In deze zaak, behandeld door het Gerechtshof 's-Hertogenbosch op 18 december 2014, gaat het om een hoger beroep van bewindvoerders die de beschikking van de rechtbank Oost-Brabant, kanton Eindhoven, van 20 februari 2014 willen laten vernietigen. De bewindvoerders, die de ouders zijn van de rechthebbende, hebben verzocht om machtiging voor het oprichten van een besloten vennootschap (B.V.) en het overhevelen van een aanzienlijk bedrag van € 170.000,- naar het kapitaal van deze B.V. De rechthebbende, die geestelijk niet in staat is om toestemming te geven, is geboren in 1991 en heeft een bewind ingesteld gekregen over zijn goederen.

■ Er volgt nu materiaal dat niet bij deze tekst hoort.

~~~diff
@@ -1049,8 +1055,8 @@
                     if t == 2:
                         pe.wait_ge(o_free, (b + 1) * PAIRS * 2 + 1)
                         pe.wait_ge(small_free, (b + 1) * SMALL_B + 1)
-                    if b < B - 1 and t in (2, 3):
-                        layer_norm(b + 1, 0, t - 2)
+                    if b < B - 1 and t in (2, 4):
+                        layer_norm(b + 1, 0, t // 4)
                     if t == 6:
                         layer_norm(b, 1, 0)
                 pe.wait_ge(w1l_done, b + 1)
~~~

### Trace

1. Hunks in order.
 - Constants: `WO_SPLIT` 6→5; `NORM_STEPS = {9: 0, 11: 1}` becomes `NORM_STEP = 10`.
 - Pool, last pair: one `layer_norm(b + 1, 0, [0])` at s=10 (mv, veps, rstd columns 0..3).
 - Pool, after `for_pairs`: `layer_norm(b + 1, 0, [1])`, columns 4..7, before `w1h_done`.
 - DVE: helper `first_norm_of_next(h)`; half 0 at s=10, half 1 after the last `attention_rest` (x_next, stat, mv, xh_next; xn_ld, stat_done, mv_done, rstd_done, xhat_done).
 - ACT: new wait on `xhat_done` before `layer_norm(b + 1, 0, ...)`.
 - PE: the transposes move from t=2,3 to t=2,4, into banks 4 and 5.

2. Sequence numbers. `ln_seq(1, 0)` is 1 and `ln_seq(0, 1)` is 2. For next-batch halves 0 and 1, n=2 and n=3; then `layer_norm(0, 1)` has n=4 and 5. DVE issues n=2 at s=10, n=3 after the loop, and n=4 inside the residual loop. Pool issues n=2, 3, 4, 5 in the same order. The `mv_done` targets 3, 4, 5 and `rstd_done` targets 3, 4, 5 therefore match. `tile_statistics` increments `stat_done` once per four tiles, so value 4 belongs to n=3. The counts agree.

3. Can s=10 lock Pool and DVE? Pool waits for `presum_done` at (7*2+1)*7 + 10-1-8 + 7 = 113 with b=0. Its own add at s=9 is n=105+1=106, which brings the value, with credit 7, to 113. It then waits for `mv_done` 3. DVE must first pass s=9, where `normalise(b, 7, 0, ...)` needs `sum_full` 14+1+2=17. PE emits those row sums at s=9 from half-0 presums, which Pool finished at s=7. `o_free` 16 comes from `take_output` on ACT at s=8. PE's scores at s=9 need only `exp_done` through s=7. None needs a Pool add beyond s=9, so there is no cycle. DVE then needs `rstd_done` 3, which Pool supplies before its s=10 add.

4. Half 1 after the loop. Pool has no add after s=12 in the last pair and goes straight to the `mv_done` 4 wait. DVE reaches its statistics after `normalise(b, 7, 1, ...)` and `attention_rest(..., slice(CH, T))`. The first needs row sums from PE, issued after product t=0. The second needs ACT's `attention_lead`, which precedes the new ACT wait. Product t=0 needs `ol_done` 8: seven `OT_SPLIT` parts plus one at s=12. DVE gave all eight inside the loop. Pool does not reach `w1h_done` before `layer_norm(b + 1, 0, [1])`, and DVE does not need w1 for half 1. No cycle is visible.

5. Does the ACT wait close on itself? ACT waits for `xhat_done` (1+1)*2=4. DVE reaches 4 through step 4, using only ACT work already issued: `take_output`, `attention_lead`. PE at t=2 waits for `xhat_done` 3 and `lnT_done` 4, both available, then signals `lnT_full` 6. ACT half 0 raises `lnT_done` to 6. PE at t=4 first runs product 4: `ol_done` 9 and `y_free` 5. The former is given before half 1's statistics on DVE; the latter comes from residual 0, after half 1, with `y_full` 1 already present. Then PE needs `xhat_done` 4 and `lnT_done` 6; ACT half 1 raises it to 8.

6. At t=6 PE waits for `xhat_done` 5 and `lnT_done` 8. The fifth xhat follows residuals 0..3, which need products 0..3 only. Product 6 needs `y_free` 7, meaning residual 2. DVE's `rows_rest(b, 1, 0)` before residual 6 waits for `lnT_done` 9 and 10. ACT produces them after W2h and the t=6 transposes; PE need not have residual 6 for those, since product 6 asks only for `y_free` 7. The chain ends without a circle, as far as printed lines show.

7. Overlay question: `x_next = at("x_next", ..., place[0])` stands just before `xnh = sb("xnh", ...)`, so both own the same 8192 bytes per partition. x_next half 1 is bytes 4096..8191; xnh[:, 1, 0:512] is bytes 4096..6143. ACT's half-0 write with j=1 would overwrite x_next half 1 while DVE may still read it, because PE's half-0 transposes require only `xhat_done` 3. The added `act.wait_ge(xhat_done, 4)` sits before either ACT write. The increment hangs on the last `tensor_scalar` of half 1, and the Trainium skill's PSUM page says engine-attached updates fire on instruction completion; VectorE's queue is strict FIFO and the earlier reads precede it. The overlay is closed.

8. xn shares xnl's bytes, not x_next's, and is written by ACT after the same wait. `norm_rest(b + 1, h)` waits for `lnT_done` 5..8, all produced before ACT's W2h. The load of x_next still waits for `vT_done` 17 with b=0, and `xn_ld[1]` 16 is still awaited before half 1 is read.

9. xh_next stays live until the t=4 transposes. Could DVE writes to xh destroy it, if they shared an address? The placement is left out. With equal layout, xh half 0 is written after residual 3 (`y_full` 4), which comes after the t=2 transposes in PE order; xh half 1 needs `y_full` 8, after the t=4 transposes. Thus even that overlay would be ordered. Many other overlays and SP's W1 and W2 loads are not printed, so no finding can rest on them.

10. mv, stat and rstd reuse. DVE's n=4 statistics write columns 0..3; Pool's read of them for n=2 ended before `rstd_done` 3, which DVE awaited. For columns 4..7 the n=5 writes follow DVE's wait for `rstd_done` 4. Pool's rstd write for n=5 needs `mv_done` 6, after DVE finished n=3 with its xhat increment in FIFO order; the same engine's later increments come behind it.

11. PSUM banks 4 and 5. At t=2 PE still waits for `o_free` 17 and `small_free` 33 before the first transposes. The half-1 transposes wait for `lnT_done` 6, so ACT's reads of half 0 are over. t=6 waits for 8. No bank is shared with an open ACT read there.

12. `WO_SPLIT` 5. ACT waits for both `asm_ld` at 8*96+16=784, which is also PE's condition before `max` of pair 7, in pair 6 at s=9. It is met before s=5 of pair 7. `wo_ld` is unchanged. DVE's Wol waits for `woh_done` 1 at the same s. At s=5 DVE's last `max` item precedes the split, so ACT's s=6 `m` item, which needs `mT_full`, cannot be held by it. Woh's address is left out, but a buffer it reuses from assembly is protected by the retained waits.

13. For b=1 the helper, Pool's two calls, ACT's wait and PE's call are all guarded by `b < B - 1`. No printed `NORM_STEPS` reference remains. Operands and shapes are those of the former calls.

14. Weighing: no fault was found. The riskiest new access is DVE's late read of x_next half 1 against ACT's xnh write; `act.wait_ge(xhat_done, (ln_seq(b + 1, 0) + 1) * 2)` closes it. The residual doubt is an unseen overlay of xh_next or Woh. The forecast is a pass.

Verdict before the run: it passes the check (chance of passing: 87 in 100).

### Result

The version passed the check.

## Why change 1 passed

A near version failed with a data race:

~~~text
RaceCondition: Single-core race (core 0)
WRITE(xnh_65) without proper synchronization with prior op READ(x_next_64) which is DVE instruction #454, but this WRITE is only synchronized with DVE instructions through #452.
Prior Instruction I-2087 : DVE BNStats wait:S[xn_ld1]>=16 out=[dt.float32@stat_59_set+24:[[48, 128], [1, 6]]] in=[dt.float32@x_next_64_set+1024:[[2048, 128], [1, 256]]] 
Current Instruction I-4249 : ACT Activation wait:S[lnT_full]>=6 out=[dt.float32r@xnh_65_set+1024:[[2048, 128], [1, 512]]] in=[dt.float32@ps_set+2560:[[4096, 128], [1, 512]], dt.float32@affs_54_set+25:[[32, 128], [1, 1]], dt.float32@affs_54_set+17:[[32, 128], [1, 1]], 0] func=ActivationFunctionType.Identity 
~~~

De kantonrechter had het verzoek van de bewindvoerders afgewezen, wat hen ertoe bracht in hoger beroep te gaan.
Tijdens de mondelinge behandeling op 20 november 2014 hebben de bewindvoerders hun standpunt toegelicht, waarbij zij benadrukten dat het doel van de oprichting van de B.V. is om het vermogen van de rechthebbende goed te beheren en niet om belasting te ontwijken. Het hof heeft echter geoordeeld dat het verlenen van machtiging voor de oprichting van de B.V. het vermogen van de rechthebbende zou onttrekken aan het toezicht van de kantonrechter. Dit toezicht is essentieel, omdat de rechthebbende niet in staat is om zelf beslissingen te nemen over zijn vermogen.
Het hof heeft vastgesteld dat er geen wettelijke basis is voor het toezicht door de kantonrechter op de B.V. en dat de bewindvoerders, ondanks hun toezeggingen, niet onderworpen zijn aan enige wettelijke controle. Hierdoor is het hof van mening dat het verzoek van de bewindvoerders om machtiging te verlenen voor de oprichting van de B.V. niet kan worden ingewilligd. De beschikking van de rechtbank is dan ook bekrachtigd, waarmee het hof de eerdere beslissing van de kantonrechter ondersteunt.